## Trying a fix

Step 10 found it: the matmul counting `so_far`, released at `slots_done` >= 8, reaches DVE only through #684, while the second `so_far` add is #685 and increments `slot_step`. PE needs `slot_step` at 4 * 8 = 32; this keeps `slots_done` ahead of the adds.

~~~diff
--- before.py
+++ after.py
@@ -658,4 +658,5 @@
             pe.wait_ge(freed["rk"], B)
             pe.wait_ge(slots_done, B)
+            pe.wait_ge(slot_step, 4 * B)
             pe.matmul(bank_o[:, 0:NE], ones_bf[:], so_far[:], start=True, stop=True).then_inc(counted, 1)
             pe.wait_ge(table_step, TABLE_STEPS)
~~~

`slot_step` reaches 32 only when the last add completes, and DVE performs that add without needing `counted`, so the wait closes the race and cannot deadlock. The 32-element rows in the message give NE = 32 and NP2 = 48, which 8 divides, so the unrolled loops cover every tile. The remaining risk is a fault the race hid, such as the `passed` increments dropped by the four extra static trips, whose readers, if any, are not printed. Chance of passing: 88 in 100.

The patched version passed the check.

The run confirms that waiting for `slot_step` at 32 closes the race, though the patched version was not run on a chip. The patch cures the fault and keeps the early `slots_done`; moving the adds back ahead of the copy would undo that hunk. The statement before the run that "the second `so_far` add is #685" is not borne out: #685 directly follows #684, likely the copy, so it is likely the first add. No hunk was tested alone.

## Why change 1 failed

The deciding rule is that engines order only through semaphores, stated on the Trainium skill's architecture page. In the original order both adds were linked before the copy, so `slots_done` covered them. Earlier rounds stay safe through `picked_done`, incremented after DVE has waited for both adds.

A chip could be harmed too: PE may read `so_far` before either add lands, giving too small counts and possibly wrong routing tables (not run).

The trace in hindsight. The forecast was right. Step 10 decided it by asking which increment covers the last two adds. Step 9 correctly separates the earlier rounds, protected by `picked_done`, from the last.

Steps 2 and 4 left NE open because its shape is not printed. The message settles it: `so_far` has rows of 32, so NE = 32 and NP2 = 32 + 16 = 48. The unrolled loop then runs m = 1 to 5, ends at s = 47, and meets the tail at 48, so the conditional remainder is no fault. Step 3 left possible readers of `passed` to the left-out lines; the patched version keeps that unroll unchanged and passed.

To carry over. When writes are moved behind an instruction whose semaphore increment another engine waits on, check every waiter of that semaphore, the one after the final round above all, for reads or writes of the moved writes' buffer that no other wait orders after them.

...

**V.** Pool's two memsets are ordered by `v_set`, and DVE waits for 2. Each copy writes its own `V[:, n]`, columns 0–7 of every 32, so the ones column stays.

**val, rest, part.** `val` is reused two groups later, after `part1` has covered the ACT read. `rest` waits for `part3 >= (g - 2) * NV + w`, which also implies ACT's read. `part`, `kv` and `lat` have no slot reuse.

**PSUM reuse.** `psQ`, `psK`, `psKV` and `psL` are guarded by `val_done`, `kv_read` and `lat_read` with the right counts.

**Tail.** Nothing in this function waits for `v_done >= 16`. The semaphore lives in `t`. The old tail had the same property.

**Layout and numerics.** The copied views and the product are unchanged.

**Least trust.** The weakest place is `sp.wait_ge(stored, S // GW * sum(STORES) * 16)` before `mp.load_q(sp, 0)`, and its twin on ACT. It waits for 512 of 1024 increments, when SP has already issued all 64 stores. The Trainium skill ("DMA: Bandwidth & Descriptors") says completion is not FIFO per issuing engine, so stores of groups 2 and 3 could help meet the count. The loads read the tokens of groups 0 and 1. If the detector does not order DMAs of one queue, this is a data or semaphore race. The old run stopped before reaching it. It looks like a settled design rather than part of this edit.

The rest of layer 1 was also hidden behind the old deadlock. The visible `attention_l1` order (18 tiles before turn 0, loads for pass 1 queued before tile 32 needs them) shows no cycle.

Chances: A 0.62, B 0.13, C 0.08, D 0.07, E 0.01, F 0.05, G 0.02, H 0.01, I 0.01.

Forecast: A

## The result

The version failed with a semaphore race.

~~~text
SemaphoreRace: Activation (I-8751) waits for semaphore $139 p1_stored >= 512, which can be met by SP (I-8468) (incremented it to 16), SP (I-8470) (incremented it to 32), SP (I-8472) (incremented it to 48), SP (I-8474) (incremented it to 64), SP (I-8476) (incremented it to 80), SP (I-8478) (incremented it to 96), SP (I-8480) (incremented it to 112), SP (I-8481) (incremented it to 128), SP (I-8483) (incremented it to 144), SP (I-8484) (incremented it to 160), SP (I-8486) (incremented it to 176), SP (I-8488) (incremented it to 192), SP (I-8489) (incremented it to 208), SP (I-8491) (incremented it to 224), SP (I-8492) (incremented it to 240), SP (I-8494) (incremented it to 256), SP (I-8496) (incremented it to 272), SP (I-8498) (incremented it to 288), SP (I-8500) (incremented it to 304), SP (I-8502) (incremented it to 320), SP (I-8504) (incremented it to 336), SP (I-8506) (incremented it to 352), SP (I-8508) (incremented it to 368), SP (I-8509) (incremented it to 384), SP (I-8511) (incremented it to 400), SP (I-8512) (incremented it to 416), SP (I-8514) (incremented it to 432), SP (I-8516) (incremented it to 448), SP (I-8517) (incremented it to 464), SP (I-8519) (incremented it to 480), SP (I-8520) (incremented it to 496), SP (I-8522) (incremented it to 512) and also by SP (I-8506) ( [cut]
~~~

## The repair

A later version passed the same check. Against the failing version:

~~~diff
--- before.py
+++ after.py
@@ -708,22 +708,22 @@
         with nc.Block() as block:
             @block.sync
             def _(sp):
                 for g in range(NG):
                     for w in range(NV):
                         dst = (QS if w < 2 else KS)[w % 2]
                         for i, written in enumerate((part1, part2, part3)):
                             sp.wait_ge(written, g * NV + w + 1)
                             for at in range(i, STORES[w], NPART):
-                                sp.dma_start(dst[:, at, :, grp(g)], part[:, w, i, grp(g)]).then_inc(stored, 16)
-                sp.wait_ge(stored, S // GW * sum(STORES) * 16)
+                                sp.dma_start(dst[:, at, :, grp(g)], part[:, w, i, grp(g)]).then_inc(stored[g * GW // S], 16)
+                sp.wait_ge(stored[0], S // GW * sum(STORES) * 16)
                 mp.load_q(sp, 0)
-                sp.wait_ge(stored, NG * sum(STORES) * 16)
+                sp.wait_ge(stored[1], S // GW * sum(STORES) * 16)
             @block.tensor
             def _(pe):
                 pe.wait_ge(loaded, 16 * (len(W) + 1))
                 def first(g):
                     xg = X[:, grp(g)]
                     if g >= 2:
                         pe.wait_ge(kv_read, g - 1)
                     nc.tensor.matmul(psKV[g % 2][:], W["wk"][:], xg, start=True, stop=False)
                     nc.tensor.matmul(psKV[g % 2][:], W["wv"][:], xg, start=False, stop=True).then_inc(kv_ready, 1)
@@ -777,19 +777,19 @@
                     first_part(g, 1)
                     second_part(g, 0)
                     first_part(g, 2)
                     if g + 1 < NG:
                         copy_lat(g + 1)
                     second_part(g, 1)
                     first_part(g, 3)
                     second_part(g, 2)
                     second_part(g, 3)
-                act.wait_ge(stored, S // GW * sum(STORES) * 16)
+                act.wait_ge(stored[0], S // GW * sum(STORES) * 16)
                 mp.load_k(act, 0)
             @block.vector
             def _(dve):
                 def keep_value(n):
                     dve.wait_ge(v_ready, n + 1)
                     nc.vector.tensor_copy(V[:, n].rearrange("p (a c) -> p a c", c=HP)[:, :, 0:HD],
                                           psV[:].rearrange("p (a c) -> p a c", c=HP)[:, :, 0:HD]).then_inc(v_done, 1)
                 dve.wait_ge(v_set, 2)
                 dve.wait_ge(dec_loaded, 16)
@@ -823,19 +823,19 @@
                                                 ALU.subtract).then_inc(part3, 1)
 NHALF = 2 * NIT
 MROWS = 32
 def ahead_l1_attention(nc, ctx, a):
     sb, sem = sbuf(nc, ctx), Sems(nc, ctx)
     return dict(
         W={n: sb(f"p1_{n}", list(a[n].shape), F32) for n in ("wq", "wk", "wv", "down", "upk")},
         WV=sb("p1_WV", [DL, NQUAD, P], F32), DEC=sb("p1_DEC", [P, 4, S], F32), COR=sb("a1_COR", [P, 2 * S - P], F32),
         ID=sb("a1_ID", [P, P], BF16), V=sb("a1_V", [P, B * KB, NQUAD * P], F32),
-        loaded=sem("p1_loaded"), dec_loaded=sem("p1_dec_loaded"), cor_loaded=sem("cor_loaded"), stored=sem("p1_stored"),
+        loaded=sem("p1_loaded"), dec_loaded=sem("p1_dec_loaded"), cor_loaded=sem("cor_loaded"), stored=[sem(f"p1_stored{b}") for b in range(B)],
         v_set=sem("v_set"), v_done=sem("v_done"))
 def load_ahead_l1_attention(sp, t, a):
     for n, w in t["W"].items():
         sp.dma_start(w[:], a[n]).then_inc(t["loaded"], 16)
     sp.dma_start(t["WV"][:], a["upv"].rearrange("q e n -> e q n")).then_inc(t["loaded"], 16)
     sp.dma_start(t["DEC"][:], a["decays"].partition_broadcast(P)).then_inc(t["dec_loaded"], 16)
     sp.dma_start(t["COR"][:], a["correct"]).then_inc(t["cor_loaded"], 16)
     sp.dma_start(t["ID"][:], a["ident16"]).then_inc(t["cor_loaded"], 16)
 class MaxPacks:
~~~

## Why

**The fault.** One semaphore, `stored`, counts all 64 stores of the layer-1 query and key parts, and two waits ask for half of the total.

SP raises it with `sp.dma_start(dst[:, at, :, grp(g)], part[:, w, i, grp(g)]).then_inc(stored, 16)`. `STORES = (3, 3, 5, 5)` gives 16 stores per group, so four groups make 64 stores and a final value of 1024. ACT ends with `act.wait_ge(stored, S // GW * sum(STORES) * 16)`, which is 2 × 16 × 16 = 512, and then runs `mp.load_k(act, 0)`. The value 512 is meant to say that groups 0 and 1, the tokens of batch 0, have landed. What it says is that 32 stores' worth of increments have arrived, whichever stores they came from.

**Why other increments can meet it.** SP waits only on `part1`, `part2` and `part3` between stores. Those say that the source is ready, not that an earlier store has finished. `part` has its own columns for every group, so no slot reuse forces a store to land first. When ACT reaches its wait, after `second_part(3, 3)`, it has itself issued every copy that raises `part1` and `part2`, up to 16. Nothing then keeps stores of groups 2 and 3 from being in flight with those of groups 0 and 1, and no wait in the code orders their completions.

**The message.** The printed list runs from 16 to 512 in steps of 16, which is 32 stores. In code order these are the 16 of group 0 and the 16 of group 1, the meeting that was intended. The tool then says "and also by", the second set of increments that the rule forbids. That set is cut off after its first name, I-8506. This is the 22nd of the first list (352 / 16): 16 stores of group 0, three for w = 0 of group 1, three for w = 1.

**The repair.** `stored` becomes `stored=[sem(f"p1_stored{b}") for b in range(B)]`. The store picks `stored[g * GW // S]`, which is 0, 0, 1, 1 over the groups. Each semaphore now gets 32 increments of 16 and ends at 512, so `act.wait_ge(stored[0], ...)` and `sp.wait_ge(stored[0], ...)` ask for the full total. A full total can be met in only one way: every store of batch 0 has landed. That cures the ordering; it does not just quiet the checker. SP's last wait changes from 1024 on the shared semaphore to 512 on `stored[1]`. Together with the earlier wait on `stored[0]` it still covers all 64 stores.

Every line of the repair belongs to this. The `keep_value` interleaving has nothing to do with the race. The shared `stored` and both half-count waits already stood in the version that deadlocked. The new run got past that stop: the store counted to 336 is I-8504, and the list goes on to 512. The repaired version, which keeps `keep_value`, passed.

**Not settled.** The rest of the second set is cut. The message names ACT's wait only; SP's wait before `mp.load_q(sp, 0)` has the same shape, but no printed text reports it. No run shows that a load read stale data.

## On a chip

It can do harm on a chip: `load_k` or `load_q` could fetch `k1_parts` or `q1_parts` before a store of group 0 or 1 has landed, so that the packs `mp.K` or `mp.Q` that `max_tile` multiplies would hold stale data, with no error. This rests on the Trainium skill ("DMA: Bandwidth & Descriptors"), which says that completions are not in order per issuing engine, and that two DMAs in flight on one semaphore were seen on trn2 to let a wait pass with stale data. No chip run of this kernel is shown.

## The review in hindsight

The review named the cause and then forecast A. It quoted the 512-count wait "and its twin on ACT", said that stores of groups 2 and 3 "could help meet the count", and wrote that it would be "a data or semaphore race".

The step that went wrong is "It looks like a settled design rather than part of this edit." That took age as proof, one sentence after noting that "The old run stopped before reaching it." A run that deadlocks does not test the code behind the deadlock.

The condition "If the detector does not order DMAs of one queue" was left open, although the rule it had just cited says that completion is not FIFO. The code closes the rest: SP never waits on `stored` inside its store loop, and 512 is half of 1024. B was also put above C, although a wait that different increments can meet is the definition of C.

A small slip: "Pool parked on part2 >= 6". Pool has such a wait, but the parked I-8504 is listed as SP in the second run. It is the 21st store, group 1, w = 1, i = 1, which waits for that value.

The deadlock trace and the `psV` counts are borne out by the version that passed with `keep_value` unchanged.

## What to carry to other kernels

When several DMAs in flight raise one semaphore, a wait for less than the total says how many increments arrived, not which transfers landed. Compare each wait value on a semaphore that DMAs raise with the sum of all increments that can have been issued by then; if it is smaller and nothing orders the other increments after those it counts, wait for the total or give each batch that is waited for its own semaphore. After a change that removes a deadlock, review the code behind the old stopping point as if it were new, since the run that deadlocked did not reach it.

_Exercise_
Looking at the records above, return exactly the lines from the line with "pe.wait_ge(slot_step, 4 * B)" to the line with "The patched version passed the check.", both ends included.

_Written response_
+            pe.wait_ge(slot_step, 4 * B)
             pe.matmul(bank_o[:, 0:NE], ones_bf[:], so_far[:], start=True, stop=True).then_inc(counted, 1)
             pe.wait_ge(table_step, TABLE_STEPS)
~~~

`slot_step` reaches 32 only when the last add completes, and DVE performs that add without needing `counted`, so the wait closes the race and cannot deadlock. The 32-element rows in the message give NE = 32 and NP2 = 48, which 8 divides, so the unrolled loops cover every tile. The remaining risk is a fault the race hid, such as the `passed` increments dropped by the four extra static trips, whose readers, if any, are not printed. Chance of passing: 88 in 100.

The patched version passed the check.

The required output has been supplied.